Expatriés victimes de violence et de harcèlement au travail : la difficulté de parler
Les travailleurs étrangers sont moins susceptibles de divulguer avoir été victimes de violence. Ceux qui se taisent disent ne pas avoir su quoi faire/à qui parler. Ils ne connaissent pas les lois en vigueur dans le pays ni les organismes à contacter en cas de problème. Tous les pays ne disposent pas d'informations et de services dédiés. Certains sont plus avancés que d'autres en matière de protection des droits des étrangers. La culture du pays entre aussi en cause. C'est d'autant plus vrai pour les femmes expatriées, dont le poste à responsabilité peut être mal vu dans un pays à la culture réputée sexiste.
À cela s'ajoute la peur de parler. Car parler, c'est se mettre dans un danger encore plus grand. Certains employeurs jouent sur la peur des travailleurs étrangers pour maintenir la pression : menaces concernant le permis de travail (qui ne serait plus renouvelé, qui serait confisqué), menaces relatives au travail en lui-même (blocage d'une demande de promotion, discrétisation auprès de la hiérarchie, des collègues…). Des pratiques qui diffèrent selon l'entreprise, selon le milieu socioprofessionnel (faibles salaires, salaires moyens, hauts salaires). Des pratiques bien entendues illégales, mais qui ont toujours cours aujourd'hui.

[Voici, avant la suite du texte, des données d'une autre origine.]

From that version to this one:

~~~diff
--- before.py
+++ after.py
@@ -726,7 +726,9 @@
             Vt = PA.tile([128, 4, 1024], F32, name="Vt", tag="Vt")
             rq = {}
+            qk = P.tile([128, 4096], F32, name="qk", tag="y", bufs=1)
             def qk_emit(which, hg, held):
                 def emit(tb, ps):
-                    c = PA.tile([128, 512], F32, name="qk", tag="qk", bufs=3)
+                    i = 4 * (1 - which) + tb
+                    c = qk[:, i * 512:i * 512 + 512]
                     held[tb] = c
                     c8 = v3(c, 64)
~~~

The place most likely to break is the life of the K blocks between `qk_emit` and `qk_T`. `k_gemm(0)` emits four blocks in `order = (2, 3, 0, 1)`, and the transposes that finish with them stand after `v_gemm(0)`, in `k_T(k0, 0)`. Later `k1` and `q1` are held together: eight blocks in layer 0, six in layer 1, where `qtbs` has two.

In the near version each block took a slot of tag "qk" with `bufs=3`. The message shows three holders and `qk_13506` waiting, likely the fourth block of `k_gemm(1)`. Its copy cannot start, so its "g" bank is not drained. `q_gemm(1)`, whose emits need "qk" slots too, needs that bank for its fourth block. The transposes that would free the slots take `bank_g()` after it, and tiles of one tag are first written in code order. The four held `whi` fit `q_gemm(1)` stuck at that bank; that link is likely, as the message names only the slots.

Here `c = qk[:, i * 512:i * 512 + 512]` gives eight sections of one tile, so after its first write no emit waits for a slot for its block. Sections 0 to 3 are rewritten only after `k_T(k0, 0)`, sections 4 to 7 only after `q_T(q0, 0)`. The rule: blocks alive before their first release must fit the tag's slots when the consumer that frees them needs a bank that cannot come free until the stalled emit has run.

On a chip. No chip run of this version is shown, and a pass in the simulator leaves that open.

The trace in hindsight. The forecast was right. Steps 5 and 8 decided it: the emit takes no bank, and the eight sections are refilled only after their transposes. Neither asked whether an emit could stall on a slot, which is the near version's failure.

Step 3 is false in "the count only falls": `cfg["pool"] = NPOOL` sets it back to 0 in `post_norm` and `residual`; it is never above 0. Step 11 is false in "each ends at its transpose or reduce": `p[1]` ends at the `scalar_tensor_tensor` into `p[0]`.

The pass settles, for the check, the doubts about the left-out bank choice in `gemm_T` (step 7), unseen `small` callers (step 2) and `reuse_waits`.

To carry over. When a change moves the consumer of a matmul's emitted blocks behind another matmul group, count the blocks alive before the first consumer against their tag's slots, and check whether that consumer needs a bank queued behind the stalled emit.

L'étude rappelle que ses résultats diffèrent d'une région du monde à l'autre, et que de grandes disparités peuvent apparaître entre les pays. Les résultats obtenus mettent cependant en évidence une violence et un harcèlement bien présents sur le lieu de travail, et à des niveaux inquiétants. Pour l'OIT, LRF et Gallup, l'urgence appelle à l'action. Car ces violences impactent, non seulement l'humain, mais aussi l'économie. Les organismes pressent tous les États de ratifier la Convention n°190 de l'OIT, concernant la violence et le harcèlement dans le monde du travail.